Copy every line in the records below that contains the word "moves".

---*---

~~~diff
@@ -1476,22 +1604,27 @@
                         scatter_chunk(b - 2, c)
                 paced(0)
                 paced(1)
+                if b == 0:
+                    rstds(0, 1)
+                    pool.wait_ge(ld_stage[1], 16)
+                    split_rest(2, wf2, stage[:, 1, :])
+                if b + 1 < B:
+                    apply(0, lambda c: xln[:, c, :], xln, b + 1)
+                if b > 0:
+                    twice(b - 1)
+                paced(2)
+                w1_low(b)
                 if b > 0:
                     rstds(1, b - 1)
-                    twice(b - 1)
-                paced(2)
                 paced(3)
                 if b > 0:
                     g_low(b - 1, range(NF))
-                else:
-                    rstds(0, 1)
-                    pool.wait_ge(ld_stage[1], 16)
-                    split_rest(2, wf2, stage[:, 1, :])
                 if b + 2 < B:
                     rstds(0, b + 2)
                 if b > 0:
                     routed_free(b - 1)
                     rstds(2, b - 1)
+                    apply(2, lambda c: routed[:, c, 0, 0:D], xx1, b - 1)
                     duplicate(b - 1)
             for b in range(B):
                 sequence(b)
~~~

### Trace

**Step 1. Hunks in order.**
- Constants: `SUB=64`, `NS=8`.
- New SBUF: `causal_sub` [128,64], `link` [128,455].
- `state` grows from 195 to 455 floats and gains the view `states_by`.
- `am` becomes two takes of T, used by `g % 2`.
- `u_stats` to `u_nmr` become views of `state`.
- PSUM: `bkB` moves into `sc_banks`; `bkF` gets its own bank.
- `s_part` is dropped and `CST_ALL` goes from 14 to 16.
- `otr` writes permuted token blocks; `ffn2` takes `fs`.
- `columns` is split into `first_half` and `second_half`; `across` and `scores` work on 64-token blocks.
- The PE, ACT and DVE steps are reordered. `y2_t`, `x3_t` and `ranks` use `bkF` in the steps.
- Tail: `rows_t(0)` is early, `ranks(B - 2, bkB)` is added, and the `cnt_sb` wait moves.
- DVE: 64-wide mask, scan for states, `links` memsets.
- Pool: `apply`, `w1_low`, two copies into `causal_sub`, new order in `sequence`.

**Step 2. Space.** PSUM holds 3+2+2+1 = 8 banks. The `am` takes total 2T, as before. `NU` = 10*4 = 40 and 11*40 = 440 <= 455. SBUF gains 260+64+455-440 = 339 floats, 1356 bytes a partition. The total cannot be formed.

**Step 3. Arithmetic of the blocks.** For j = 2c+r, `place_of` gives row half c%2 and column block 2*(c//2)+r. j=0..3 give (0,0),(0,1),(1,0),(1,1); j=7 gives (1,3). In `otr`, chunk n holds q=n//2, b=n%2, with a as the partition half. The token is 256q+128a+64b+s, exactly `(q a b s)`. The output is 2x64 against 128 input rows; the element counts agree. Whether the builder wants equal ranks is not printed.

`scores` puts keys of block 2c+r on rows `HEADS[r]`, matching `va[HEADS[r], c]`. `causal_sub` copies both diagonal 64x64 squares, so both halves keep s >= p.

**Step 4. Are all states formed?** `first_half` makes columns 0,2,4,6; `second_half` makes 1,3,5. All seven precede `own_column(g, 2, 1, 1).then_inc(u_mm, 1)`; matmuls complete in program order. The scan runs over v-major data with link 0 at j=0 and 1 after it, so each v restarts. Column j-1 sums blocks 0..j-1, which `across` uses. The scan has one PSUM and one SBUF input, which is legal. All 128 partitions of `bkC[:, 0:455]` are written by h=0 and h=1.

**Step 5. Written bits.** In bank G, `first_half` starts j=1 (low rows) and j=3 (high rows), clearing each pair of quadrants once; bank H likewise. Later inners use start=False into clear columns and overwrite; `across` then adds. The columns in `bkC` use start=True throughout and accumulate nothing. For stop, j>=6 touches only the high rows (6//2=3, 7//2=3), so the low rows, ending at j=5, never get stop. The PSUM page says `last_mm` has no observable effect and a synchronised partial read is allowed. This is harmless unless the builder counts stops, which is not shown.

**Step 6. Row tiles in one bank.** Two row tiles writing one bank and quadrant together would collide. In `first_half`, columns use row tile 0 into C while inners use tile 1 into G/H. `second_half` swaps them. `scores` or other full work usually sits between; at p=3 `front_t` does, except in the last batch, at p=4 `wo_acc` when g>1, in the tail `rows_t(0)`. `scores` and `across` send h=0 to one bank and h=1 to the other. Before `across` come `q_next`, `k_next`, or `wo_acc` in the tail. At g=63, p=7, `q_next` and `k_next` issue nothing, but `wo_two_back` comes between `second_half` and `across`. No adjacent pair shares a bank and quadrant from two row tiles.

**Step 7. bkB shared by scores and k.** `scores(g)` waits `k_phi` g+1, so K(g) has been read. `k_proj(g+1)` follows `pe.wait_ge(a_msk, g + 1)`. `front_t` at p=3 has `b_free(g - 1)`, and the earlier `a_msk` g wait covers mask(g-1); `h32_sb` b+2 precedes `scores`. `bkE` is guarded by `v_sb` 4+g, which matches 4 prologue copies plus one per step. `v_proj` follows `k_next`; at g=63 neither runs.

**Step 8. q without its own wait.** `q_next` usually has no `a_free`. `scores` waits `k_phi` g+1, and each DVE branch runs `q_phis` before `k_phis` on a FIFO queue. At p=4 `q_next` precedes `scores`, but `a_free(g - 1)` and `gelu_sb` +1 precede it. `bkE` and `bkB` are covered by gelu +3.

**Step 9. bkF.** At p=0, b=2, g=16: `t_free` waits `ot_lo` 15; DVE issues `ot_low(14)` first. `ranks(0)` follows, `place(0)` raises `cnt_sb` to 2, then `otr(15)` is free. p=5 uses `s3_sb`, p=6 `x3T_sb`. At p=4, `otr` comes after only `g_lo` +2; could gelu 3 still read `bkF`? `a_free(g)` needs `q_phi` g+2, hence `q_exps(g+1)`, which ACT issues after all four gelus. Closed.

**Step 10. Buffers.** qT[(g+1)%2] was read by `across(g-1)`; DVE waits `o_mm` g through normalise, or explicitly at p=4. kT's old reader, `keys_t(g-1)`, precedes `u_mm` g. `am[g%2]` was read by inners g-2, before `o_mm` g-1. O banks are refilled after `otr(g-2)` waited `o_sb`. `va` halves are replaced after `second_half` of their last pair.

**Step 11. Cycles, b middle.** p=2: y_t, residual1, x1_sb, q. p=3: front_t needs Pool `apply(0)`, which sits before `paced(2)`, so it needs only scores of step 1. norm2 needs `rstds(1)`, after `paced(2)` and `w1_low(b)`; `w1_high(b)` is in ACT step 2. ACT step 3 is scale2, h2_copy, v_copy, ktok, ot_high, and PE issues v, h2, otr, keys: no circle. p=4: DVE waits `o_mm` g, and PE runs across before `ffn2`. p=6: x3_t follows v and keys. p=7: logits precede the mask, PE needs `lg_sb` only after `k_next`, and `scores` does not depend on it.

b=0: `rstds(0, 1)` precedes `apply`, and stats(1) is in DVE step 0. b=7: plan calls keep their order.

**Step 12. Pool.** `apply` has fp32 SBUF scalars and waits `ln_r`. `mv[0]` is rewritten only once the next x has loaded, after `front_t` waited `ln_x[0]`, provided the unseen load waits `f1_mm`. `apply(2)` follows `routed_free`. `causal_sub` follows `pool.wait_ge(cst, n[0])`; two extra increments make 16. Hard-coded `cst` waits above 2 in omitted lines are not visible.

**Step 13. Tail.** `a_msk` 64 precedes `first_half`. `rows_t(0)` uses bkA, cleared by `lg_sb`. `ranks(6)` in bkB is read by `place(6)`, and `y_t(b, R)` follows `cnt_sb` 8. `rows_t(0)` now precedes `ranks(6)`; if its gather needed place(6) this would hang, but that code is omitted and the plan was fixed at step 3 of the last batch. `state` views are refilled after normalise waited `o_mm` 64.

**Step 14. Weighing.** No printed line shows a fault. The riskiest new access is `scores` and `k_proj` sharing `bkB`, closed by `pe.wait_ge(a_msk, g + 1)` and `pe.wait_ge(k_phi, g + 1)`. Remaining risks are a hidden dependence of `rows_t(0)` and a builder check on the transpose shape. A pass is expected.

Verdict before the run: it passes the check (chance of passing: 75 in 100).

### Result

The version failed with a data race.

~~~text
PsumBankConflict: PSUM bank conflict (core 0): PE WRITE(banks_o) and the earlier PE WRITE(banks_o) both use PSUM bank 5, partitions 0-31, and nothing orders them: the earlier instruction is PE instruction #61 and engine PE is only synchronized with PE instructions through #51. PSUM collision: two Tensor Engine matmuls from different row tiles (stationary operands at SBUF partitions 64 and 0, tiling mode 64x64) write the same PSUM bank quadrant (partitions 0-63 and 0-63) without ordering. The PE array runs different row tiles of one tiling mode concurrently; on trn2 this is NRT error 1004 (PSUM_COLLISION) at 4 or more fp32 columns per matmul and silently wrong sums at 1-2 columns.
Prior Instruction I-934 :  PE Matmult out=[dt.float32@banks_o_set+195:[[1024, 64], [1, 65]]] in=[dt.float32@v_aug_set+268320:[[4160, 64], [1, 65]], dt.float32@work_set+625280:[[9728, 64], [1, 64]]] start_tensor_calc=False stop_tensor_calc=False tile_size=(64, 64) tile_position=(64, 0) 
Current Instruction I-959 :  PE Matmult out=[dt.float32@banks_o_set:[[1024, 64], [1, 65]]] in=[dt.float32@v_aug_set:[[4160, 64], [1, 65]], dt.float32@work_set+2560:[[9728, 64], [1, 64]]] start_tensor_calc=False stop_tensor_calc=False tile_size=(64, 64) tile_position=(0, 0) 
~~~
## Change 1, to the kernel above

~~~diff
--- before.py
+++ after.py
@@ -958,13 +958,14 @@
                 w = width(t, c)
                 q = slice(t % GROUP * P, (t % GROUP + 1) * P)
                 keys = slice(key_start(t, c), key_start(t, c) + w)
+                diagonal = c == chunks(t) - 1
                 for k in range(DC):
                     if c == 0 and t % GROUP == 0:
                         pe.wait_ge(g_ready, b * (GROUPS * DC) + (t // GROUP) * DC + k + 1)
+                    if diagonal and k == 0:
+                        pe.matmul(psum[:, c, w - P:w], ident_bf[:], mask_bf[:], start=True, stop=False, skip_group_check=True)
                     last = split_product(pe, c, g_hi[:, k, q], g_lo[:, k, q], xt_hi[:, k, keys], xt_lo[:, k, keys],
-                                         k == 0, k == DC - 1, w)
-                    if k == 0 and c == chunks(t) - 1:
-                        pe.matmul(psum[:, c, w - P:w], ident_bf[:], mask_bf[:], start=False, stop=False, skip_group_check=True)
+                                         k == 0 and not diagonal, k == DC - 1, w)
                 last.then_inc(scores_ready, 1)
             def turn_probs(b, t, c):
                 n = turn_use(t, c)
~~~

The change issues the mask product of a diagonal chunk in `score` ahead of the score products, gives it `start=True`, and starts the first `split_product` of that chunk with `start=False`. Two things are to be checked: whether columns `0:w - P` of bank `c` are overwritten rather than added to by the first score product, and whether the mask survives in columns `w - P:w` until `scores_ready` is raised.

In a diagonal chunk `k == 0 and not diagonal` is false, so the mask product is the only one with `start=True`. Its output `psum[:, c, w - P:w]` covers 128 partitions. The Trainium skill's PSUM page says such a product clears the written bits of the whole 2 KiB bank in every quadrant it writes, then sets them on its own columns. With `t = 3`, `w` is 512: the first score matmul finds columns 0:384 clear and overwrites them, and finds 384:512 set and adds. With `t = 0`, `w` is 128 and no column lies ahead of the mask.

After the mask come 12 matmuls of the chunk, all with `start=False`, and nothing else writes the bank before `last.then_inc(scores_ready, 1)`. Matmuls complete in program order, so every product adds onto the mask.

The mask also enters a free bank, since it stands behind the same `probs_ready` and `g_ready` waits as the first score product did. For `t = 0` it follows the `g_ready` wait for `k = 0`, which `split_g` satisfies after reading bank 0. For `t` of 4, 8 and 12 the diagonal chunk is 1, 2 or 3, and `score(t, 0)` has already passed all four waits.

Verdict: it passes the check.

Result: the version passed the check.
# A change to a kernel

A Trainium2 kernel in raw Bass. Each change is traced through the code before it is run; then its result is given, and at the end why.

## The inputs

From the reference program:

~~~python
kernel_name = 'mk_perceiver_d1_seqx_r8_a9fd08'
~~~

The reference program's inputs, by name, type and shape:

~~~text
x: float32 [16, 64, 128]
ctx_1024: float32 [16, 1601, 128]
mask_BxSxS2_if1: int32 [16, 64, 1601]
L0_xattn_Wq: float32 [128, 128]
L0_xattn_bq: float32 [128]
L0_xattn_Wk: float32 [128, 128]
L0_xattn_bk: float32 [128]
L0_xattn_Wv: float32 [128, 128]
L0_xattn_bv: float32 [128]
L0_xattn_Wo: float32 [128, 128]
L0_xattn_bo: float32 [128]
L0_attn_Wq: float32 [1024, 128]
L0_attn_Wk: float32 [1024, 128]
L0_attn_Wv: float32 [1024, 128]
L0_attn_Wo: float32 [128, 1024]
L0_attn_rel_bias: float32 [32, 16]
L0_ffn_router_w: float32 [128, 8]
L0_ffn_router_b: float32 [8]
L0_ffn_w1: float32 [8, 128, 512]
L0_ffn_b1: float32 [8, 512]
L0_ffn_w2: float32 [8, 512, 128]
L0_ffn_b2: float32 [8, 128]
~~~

---*---

_YOUR SOLUTION_:
- PSUM: `bkB` moves into `sc_banks`; `bkF` gets its own bank.
- Tail: `rows_t(0)` is early, `ranks(B - 2, bkB)` is added, and the `cnt_sb` wait moves.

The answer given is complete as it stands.